Secret Vault path Heroku config var
Server API token (transactional send) /MooseQuest/postmark/POSTMARK_SERVER_API_KEY POSTMARK_SERVER_TOKEN
Account API token (admin) /MooseQuest/postmark/POSTMARK_ACCOUNT_API_KEY not set on Heroku
Delivery webhook secret /MooseQuest/postmark/POSTMARK_DELIVERY_WEBHOOK_SECRET POSTMARK_DELIVERY_WEBHOOK_SECRET

Fetch the server token:

# From vault (if vault is accessible):
export POSTMARK_SERVER_TOKEN=$(python3 scripts/ops/postmark_bounce_check.py 2>/dev/null || echo "")

# Or directly from Heroku (currently empty — must set first):
heroku config --app raxx-api-prod | grep POSTMARK_SERVER_TOKEN

How to tell it's broken


How to diagnose (in order)

  1. Check Postmark dashboard — sign in at https://account.postmarkapp.com/ → select raxx.app server - Activity tab: filter by Bounced — any recent bounces? - Suppressions: any addresses stuck in the suppression list?

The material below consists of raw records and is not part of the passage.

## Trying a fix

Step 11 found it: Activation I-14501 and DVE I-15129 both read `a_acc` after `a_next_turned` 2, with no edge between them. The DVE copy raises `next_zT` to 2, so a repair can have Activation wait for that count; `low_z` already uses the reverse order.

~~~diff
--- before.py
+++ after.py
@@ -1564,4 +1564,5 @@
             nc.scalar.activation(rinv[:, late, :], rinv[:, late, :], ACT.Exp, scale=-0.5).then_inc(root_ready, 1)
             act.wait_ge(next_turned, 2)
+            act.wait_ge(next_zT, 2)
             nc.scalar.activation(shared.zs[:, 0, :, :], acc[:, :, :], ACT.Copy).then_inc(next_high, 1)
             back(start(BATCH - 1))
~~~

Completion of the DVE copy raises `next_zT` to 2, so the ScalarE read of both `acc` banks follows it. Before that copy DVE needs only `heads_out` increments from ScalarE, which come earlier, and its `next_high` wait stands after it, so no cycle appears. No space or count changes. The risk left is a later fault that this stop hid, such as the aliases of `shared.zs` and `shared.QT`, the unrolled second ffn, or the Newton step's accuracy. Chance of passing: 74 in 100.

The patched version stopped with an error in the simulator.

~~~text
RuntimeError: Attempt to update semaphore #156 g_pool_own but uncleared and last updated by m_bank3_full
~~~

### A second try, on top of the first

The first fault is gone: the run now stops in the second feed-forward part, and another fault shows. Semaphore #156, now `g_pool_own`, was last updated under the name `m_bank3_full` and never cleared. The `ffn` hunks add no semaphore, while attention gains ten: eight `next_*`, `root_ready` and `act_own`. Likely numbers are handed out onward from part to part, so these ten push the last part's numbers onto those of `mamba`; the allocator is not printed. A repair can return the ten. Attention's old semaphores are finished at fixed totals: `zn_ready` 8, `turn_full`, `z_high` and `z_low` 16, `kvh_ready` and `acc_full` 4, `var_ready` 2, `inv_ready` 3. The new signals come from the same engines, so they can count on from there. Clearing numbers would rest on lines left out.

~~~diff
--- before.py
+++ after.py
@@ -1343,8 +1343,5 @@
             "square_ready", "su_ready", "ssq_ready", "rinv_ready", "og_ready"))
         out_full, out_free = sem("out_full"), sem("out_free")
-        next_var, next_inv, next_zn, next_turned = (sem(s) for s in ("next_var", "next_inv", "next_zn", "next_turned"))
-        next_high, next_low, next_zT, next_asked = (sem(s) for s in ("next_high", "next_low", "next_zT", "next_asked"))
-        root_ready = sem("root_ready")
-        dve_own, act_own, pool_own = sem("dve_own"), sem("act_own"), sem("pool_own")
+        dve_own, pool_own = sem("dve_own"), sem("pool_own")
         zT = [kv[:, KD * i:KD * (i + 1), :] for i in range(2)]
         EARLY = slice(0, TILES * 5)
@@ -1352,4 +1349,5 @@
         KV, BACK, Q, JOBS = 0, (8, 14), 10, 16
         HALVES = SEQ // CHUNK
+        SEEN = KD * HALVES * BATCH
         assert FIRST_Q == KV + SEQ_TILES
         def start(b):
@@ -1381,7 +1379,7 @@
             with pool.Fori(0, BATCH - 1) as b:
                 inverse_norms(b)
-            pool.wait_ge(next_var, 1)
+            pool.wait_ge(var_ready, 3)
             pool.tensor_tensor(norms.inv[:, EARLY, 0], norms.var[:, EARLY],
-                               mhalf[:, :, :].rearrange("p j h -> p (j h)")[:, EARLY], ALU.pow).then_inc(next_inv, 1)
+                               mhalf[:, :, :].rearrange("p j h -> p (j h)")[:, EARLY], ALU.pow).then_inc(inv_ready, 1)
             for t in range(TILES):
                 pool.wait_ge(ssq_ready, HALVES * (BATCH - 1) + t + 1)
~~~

  2. Run diagnostic script: bash export POSTMARK_SERVER_TOKEN=<token-from-vault> python3 scripts/ops/postmark_bounce_check.py

  3. Check Raptor delivery monitor status (post-launch, when enabled): bash curl -H "CF-Access-Client-Id: $CF_ACCESS_CLIENT_ID" \ -H "CF-Access-Client-Secret: $CF_ACCESS_CLIENT_SECRET" \ "https://api.raxx.app/api/_internal/postmark/recent-deliveries"

  4. Check alert path: the Postmark Slack webhook is configured in Postmark dashboard → Server → Settings → Notifications. If alerts are reaching Slack but the Raptor monitor shows nothing, Path A (Postmark native) is the source.

  5. Check DNS authentication: bash dig TXT _dmarc.raxx.app dig TXT pm._domainkey.raxx.app dig TXT google._domainkey.raxx.app # All should return records


Known failure modes

Failure mode A: Low-denominator alert misfire (pre-launch / low-volume)

Symptom: Repeated Slack pings "Bounce rate 100.0% (1/1)", "50.0% (1/2)", "33.3% (1/3)" Cause: One hard-bounce event (typically ops@raxx.app suppressed pre-provisioning) stays in Postmark's trailing window while new successful deliveries increment the denominator. Postmark fires a notification on each new threshold crossing. No dedup window. Fix: 1. Clear the suppression list (see "Reactivate suppressed addresses" below) 2. Remove or pause the Postmark Slack notification webhook in the dashboard 3. (Code) Raptor delivery monitor now has a minimum-denominator floor — won't fire at N<10 Verification: No new Slack pings after clearing suppressions + sending a test email Incident: docs/incidents/2026-05-13-postmark-bounce-alert-misfire.md

Failure mode B: ops@raxx.app hard-bounce (address suppressed)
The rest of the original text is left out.